Está convocada, para o próximo dia 11 de dezembro, a décima-primeira Greve Geral a acontecer no nosso país. Observando que, em 50 anos de democracia, apenas se realizaram outras 10 greves desta magnitude, tal facto demonstra a importância do momento que enfrentamos: uma tenebrosa revisão ao Código do Trabalho (CT).

Não é de somenos o facto desta Greve juntar CGTP e UGT, as duas centrais sindicais, neste apelo de luta, o que não acontecia desde 2013. Existe uma união dos trabalhadores face ao violento ataque que o Governo lança. Até a própria estrutura de trabalhadores do PSD de Luís Montenegro, a TSD, que é filiada na UGT, apoia a Greve Geral.

Sob égide de, conforme declarações da ministra do Trabalho, Solidariedade e Segurança Social, aumentar a “competitividade da economia” e de “promover a produtividade das empresas” (expressões esgotadas cujo uso, ao longo do tempo, remeteu sempre para um ataque aos direitos de quem trabalha), o Governo apresentou uma proposta de revisão que altera radicalmente o CT.

Apesar da ministra se estar a desdobrar em declarações, numa tentativa de desvalorizar a frieza das propostas que apresenta, esta revisão, com mais de uma centena de mudanças, assenta numa visão bafienta e retrógrada, configurando um assalto aos direitos dos trabalhadores. Vejamos alguns exemplos.

Segundo a proposta do Governo, passará a ser possível que os patrões exijam horários de trabalhos ainda mais desregulados e aumentem a pressão sobre os trabalhadores, com o regresso do banco de horas individual.

Quanto a despedimentos individuais, as empresas podem passar a despedir um trabalhador sem ter de apresentar provas, nem este pode apresentar testemunhas. No caso de despedimentos ilícitos, as empresas deixam de ser obrigadas a reintegrar o trabalhador nos quadros.

Além disso, trabalhadores com vínculo permanente podem ser despedidos e imediatamente substituídos por trabalhadores externos (outsourcing) ou temporários, uma prática abusiva que a atual redação do CT impedia. Ao mesmo tempo, os trabalhadores em outsourcing perdem direitos da negociação coletiva.
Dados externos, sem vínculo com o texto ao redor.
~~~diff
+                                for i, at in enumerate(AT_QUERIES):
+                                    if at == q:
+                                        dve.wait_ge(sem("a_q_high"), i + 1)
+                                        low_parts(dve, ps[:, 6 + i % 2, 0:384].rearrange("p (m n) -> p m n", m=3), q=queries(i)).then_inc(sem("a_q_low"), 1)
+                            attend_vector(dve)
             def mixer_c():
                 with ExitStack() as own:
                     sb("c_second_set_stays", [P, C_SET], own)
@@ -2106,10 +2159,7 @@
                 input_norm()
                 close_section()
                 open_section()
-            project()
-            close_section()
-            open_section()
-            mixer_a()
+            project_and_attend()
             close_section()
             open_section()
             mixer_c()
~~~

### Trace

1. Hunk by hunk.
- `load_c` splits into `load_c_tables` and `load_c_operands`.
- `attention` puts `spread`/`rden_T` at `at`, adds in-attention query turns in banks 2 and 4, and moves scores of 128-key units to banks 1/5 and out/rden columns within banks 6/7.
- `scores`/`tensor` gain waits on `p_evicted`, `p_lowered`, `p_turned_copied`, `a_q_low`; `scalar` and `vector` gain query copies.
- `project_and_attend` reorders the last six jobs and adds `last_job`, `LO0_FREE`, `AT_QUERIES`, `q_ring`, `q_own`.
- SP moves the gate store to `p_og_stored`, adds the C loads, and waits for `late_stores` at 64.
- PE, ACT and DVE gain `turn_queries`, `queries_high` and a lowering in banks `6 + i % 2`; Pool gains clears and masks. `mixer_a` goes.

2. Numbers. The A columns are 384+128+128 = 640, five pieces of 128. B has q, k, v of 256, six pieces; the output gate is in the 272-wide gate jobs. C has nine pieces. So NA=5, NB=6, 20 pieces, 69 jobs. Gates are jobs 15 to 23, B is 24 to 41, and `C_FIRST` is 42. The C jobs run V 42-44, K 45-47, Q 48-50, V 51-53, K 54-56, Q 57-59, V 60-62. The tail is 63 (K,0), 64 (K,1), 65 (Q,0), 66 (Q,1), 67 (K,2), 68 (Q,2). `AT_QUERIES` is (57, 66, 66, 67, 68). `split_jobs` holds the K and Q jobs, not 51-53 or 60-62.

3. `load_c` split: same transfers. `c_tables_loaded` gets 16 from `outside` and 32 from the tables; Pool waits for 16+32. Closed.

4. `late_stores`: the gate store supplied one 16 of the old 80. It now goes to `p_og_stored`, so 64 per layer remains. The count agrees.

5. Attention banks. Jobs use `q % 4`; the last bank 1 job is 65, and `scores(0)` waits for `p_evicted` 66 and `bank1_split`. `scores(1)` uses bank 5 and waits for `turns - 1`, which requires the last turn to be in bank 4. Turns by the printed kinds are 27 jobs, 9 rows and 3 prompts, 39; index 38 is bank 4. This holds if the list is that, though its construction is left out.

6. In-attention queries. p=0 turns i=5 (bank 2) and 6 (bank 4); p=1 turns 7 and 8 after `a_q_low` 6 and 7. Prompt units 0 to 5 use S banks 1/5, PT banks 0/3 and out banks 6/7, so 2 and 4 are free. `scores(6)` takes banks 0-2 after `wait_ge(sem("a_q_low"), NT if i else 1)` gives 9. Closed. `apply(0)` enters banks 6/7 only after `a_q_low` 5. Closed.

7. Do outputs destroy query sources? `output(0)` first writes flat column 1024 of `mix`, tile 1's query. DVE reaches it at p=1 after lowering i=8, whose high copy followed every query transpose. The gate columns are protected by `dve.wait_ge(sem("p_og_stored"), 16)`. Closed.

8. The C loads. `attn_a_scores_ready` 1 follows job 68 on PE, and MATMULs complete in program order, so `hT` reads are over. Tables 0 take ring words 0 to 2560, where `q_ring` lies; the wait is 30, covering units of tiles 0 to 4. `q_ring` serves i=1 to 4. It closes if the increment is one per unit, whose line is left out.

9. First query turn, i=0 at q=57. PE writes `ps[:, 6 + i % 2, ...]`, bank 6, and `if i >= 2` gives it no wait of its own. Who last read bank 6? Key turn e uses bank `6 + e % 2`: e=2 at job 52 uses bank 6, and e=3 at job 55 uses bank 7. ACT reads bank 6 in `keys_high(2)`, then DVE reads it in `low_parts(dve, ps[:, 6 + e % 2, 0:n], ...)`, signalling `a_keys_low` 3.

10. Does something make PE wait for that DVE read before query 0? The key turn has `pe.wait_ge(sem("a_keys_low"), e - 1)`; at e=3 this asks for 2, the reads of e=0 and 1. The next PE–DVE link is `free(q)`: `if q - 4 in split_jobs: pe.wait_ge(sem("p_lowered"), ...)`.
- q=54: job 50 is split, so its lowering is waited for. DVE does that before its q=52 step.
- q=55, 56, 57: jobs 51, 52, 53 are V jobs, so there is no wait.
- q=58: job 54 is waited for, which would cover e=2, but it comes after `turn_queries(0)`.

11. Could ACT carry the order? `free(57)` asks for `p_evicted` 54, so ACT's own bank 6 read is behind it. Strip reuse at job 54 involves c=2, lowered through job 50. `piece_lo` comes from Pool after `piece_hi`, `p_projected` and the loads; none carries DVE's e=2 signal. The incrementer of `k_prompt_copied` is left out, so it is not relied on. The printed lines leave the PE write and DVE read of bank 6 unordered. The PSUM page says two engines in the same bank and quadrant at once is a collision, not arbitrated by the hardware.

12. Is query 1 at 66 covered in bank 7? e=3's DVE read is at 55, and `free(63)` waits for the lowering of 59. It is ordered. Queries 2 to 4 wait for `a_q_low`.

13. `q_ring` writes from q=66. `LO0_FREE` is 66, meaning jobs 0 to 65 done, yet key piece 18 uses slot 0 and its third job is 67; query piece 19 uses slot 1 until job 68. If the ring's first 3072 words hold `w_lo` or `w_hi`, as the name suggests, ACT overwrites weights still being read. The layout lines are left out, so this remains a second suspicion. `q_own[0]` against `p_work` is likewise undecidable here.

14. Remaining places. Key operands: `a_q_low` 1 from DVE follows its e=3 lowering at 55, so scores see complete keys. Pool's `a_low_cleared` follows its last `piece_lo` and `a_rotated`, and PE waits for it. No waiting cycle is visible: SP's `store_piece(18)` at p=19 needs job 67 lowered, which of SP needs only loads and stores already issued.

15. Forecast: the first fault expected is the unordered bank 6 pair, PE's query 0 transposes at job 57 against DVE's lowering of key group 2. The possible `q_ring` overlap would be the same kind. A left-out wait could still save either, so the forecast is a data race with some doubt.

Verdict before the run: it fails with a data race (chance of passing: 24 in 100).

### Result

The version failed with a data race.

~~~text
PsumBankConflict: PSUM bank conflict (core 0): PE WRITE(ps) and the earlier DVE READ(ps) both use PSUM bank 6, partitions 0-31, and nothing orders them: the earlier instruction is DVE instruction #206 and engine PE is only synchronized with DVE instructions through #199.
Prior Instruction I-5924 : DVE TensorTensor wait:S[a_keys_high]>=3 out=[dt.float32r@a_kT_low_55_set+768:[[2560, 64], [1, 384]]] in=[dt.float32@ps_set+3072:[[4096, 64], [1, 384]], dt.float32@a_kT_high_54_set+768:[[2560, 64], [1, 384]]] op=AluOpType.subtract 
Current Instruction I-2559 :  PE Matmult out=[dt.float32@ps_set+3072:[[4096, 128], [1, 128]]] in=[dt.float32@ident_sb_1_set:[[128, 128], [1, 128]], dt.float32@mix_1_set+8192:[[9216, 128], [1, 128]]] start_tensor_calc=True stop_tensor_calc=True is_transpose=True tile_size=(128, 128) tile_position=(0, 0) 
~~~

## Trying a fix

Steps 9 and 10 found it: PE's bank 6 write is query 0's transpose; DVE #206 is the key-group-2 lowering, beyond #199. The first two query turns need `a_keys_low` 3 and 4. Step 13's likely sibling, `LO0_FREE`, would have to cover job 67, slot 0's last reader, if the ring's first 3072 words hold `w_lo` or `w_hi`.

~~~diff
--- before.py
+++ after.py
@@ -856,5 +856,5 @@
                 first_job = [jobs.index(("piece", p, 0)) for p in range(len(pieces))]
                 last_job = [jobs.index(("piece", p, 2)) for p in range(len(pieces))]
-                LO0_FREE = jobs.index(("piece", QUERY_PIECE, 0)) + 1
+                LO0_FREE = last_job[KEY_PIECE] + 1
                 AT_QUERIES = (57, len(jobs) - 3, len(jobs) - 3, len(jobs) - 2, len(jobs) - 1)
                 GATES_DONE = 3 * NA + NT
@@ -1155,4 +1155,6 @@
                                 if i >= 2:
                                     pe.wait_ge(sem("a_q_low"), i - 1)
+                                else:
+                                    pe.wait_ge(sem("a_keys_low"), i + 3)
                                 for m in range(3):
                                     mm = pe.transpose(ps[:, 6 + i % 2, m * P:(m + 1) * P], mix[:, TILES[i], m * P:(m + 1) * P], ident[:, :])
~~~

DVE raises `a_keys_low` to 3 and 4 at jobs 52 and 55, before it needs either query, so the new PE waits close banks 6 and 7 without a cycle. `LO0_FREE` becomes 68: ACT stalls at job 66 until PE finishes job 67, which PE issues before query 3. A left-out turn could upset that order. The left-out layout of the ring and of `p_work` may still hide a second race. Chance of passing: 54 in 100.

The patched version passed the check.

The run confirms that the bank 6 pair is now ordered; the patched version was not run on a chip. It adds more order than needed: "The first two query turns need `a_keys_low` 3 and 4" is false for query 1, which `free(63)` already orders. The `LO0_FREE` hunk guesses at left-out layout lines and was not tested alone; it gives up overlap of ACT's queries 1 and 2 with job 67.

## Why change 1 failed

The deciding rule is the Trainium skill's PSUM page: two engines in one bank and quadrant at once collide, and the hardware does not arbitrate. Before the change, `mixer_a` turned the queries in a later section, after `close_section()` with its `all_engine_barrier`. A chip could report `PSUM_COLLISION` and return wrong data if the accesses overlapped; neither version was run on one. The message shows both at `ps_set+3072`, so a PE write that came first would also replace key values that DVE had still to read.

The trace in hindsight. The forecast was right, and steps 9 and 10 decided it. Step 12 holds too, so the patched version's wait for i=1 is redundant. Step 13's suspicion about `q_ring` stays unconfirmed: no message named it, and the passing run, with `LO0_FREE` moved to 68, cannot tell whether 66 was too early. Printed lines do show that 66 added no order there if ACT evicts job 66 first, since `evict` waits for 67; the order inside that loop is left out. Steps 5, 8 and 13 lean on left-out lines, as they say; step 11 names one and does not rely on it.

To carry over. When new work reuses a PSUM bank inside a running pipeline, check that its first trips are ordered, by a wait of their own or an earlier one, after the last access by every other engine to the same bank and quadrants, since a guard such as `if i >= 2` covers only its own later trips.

No caso de trabalhadores com filhos até aos 12 anos, com deficiência ou doença crónica, estes deixam de poder recusar trabalhar à noite, ao fim-de-semana ou aos feriados. É ainda proposta a eliminação das faltas por luto gestacional (ou seja, a morte do feto durante a gravidez).
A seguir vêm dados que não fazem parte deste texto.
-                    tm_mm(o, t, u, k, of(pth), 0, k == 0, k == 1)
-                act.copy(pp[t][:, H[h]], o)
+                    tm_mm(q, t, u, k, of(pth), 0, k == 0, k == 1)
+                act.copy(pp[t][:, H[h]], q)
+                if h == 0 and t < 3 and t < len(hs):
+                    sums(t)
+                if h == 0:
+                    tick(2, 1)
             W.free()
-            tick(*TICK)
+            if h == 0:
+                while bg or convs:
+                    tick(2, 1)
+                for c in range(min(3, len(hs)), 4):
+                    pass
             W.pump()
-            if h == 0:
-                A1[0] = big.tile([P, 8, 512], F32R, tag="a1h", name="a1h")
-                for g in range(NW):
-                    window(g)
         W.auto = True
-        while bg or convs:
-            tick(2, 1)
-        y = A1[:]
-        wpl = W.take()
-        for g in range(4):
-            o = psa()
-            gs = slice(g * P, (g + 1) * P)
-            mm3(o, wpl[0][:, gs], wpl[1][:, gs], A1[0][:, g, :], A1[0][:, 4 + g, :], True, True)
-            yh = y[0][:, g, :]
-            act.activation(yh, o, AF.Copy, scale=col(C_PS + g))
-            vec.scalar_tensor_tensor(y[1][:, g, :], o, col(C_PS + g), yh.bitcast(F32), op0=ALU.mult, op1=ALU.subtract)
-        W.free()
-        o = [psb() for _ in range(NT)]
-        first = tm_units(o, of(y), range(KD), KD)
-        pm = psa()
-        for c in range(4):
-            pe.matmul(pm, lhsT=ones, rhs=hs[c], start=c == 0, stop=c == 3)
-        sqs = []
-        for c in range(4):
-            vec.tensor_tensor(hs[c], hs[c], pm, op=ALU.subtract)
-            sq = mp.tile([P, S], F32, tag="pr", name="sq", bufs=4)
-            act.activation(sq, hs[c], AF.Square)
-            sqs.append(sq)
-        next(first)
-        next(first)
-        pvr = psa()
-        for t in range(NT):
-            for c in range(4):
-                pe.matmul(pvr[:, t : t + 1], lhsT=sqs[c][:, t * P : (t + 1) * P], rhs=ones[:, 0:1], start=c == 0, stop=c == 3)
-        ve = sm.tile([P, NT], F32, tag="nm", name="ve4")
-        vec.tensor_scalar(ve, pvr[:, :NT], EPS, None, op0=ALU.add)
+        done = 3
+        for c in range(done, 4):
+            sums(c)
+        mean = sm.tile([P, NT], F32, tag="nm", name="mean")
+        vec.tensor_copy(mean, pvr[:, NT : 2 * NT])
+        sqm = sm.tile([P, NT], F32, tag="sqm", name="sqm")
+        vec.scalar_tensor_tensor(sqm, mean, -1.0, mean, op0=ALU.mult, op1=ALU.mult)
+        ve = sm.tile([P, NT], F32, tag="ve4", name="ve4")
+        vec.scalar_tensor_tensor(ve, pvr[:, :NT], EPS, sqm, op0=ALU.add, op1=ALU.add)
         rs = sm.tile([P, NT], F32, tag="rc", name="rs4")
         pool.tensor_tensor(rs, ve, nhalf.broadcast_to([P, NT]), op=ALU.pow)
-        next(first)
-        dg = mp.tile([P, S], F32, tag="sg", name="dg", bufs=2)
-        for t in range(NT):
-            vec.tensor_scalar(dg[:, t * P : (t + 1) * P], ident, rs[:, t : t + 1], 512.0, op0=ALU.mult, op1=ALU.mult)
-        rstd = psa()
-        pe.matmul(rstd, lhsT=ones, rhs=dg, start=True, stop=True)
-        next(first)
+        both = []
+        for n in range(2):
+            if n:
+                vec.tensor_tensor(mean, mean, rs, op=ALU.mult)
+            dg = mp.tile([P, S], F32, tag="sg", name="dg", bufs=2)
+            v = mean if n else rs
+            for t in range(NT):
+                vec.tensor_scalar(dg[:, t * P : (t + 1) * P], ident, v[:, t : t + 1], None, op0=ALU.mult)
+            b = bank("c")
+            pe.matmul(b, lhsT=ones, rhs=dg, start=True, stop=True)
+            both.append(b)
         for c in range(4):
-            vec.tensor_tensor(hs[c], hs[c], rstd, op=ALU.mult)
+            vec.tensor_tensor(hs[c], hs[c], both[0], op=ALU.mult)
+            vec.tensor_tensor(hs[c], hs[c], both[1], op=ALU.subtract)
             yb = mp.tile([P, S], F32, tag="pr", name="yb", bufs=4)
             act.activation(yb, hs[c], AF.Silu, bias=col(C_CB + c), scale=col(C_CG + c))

A precariedade passa a ser eterna, prendendo trabalhadores a vínculos indefinidamente temporários, sem que o empregador tenha qualquer obrigação de lhes garantir estabilidade. A proposta do Governo abre portas para o fim dos contratos de trabalho coletivos, enquanto procura destruir o direito à greve, através da ampliação dos serviços mínimos, assim como impedir que os sindicatos possam intervir nas empresas.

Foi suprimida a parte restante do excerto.